Business Standard

If every bond’s a winner, why so many losers?

- LISA ABRAMOWICZ

If you bought bonds at the end of last year and just hung onto them, you probably have a little extra spending money in your pocket. In some cases, you may have cashed in big time.

Brazilian government bonds, for example, are up more than 10 per cent so far this year. Russian sovereign debt has gained more than four per cent, as have Japanese government bonds. Junk bonds globally are up more than three per cent, while longer-dated US Treasuries have generated a 7.6 per cent return.

The list goes on and on. The $47 trillion Bank of America Merrill Lynch Global Broad Market Index has gained almost three per cent in 2016, the biggest gain on record for a similar period in data going back to 1997. That has resulted in more than a trillion dollars’ worth of market gains, with just a few pockets of losses here and there.

This is great, right? Bond buyers are probably feeling pretty good about themselves, cashing in some chips, perhaps popping a little champagne. Or so you would think.

You’d be wrong. Debt traders seem pretty miserable, even more so than usual. Bond markets have stopped making sense. Trading is uninspirin­g or confusing. Prices are flipping and flopping, especially among riskier securities. This is because central bankers are driving almost all of the action, making it incredibly unpredicta­ble. The European Central Bank, or ECB, decided to start buying corporate bonds, and the region’s credit markets suddenly experience­d unpreceden­ted distortion­s. Japan’s central bank has joined Europe in experiment­ing with negative-rate policies, and the region’s debt increasing­ly charges investors to hold it. The US Federal Reserve may raise its rates, or not, and markets whirl in response.

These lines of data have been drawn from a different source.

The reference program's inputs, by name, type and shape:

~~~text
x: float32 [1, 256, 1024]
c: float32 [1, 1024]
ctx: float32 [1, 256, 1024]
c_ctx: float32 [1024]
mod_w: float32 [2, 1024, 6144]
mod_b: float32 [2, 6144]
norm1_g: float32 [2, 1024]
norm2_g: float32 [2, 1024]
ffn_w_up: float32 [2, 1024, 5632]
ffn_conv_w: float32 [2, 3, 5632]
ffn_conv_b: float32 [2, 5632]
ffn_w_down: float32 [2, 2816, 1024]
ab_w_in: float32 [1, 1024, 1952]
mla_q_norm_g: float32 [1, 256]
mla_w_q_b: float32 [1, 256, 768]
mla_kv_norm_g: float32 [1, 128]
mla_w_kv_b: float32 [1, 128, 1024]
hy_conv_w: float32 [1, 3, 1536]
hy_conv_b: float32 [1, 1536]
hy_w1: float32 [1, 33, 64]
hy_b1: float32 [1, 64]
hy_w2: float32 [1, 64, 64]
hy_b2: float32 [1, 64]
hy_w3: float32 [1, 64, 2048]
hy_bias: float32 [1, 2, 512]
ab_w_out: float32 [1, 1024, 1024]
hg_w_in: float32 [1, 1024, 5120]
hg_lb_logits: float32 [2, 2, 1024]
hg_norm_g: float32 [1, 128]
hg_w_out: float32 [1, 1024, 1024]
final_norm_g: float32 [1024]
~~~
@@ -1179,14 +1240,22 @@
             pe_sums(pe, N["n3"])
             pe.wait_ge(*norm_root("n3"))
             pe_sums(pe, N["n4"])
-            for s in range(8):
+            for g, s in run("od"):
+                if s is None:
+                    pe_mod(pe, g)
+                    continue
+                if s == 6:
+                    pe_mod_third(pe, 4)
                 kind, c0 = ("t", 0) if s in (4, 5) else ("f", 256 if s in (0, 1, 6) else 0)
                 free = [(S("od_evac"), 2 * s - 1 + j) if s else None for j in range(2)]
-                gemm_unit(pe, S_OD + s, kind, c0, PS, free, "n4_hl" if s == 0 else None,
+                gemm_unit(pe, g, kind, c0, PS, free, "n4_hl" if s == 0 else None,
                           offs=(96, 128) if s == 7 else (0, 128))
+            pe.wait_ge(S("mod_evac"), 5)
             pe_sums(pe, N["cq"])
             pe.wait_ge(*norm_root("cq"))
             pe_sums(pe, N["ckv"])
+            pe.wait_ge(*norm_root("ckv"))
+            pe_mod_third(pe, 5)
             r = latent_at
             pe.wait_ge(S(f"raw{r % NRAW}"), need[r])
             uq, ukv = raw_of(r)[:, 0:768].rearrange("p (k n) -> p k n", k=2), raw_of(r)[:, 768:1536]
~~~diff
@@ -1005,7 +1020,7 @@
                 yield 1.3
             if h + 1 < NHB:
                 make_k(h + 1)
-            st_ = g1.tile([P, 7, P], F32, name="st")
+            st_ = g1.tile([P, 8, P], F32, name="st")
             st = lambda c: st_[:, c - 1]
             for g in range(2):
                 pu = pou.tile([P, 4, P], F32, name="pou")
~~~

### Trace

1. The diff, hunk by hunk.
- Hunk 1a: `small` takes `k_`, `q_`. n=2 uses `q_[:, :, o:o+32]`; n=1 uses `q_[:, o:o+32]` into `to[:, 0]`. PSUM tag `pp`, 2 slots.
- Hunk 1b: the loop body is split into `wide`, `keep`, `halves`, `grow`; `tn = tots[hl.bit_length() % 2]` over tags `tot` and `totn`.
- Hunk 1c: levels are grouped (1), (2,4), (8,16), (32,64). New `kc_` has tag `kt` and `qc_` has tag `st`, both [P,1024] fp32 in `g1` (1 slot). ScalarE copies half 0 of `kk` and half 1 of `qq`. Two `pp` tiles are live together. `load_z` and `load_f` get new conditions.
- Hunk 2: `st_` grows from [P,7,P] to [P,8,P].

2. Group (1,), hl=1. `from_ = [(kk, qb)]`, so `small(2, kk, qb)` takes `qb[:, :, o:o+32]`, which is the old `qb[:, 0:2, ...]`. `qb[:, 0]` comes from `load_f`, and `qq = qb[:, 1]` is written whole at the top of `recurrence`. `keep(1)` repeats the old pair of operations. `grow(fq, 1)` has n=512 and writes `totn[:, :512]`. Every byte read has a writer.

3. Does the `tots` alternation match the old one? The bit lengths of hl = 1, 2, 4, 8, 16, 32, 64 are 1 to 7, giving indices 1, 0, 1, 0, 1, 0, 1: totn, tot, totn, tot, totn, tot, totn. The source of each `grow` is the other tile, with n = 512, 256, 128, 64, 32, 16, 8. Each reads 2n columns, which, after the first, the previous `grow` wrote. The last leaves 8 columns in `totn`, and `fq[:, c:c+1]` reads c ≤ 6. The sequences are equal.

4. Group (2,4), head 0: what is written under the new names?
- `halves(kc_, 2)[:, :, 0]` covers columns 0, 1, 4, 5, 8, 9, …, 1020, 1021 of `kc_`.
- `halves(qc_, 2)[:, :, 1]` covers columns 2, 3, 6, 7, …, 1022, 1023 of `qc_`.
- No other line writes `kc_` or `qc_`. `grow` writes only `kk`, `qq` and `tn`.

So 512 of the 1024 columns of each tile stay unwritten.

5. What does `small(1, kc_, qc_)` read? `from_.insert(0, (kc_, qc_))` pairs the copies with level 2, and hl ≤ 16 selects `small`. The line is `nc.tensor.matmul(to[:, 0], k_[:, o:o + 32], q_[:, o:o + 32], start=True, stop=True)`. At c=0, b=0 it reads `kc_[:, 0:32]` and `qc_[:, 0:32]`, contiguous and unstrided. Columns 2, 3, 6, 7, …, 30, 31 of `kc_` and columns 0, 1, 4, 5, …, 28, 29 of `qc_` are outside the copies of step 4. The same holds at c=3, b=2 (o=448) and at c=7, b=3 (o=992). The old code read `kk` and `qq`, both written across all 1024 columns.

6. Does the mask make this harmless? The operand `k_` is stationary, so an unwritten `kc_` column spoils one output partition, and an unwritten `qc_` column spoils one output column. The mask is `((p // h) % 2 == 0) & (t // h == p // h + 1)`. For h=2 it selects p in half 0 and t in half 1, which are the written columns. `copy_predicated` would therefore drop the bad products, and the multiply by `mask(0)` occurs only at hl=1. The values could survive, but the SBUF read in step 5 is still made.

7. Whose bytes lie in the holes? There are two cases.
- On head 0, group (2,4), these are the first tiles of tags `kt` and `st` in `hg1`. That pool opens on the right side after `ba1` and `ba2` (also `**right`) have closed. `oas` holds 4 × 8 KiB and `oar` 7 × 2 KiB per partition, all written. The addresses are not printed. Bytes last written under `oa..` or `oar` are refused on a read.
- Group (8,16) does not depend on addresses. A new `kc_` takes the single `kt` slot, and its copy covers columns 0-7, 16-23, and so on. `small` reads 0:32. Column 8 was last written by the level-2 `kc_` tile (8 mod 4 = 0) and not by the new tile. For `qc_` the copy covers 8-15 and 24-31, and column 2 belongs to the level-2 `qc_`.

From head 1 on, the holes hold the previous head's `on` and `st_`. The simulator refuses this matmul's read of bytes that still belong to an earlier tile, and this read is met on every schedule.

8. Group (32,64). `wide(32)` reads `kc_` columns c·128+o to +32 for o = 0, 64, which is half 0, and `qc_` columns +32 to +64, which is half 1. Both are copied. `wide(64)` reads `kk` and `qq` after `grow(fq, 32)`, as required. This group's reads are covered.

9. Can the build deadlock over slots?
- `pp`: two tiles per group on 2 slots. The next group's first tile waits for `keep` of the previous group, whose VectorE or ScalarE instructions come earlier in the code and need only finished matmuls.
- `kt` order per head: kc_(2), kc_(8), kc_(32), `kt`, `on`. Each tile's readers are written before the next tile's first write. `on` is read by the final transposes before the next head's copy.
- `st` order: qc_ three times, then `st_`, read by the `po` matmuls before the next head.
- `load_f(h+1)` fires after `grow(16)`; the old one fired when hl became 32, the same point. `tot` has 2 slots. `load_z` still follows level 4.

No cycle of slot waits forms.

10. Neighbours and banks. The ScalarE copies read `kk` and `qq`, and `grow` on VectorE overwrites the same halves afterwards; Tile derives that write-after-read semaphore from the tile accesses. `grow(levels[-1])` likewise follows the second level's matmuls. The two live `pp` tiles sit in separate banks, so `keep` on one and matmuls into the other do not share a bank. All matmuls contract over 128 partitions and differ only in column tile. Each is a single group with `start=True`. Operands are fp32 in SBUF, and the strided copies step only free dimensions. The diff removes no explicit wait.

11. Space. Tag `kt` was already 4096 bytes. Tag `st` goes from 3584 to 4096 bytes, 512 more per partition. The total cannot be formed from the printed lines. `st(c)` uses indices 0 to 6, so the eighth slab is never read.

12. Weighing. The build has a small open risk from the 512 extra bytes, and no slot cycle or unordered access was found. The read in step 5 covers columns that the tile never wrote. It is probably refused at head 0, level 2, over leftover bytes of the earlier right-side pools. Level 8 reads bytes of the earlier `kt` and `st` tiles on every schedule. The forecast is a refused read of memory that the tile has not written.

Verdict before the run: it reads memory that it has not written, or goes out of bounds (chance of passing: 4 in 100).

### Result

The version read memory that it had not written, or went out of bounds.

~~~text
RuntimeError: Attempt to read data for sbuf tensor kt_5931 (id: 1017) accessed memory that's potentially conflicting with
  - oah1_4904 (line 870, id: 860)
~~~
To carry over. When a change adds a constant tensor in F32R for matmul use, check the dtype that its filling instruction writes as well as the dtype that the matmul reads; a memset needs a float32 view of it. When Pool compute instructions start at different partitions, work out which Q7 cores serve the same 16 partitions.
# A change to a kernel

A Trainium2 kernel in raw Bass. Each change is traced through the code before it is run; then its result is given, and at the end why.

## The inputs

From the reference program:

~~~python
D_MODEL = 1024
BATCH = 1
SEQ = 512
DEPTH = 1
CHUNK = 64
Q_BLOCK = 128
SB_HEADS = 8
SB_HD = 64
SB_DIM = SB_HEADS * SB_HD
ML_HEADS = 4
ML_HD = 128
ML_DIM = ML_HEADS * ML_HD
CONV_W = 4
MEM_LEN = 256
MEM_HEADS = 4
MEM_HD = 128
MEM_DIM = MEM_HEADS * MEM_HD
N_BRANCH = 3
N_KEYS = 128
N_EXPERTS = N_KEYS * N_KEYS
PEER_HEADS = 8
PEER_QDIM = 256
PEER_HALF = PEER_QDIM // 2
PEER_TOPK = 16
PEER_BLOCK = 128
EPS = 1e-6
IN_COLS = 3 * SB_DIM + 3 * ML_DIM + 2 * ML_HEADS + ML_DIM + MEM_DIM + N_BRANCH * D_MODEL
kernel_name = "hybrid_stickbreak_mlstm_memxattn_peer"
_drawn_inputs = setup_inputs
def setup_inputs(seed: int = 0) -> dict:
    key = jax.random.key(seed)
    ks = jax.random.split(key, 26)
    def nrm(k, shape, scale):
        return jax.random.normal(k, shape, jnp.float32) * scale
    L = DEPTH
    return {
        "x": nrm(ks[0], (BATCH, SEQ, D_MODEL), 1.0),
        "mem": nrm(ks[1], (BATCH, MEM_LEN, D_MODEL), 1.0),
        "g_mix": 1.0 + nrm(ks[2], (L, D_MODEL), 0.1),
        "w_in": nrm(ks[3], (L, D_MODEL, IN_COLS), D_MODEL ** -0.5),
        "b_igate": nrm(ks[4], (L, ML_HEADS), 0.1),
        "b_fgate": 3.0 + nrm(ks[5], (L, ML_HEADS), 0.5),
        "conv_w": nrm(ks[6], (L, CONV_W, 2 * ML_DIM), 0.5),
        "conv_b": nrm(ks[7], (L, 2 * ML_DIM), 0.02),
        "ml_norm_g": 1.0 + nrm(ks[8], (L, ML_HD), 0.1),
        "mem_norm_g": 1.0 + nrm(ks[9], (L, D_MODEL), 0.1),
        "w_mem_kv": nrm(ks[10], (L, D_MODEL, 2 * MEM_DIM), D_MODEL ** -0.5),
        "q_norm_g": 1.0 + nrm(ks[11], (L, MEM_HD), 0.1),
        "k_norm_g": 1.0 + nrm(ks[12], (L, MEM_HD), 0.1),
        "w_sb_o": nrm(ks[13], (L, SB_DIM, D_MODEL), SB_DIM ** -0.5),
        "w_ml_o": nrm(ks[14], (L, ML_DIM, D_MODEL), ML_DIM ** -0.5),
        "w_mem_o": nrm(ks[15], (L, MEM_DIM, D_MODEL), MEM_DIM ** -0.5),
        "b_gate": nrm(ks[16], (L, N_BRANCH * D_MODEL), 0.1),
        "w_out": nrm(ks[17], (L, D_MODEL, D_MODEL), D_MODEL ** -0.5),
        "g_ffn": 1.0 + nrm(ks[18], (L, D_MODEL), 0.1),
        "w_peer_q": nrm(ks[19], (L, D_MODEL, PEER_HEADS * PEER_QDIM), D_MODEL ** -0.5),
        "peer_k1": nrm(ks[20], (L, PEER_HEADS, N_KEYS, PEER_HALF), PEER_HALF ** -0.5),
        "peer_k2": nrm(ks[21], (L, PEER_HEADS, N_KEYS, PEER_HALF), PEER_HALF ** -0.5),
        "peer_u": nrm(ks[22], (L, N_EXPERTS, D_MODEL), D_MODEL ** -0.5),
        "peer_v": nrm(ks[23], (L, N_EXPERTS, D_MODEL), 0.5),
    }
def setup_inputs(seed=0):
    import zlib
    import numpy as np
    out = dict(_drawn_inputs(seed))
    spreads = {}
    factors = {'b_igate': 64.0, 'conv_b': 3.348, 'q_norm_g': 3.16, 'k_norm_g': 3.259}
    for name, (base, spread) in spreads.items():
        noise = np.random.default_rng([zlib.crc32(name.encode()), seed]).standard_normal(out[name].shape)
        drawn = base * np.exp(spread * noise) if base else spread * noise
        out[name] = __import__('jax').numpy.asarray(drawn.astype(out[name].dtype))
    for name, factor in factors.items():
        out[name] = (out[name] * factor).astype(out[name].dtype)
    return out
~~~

The result is that returns at non-traditiona­l bond funds are slightly negative on average this year, and some have lost even more. The $82.5 million Altegris Fixed Income Long Short fund is down more than eight per cent and the Highland Opportunis­tic Credit Fund has lost more than six per cent year to date, according to data compiled by Morningsta­r and Bloomberg. Hedge funds have struggled, particular­ly in Europe, with Oceanwood Capital Management’s main $2.1 billion hedge fund losing 8.1 per cent through March 12 this year as just one example, according to Bloomberg News reporters Saijel Kishan and Nishant Kumar.

And then you have banks, which are racing to cut staff in the wake of fading trading profits, and insurance companies, which are struggling to generate sufficient returns on their assets.

So who’s reaping the spoils of this year’s bond rally? Well, the big winners are central banks of developed nations like Japan and the US along with the ECB. They own a lot of the sovereign debt that has experience­d the biggest gains, so they win on that front. (For example, the Federal Reserve earned about $100 billion last year on the heels of its $4.5 trillion war chest of incomeprod­ucing assets.)

And then there are companies that are borrowing at extremely low rates. European bonds of Siemens and Royal Dutch Shell, for example, are now trading with such high prices that they effectivel­y have negative yields. Or, in other words, investors are basically paying for the privilege of lending to these highly rated companies. (And one of them is an oil company.)

And, of course, some fund managers did get it right. But even for those who have timed the market correctly, it’s getting more difficult for them to quickly cash out. If any big investors were to try to liquidate their holdings right now, there’s a good chance the market would move away from them, diminishin­g their returns in relatively thin trading. And if a central banker decided to come up with a new surprise that disrupted markets once again, they could easily be on the wrong side of the trade again.

So despite the latest rally, bond investors are feeling insecure. The gains can quickly turn to losses. And in any case, a lot of the moves are just paper gains and losses, reinforcin­g the sense that there’s so much funny money around that it’s hard to know what’s real.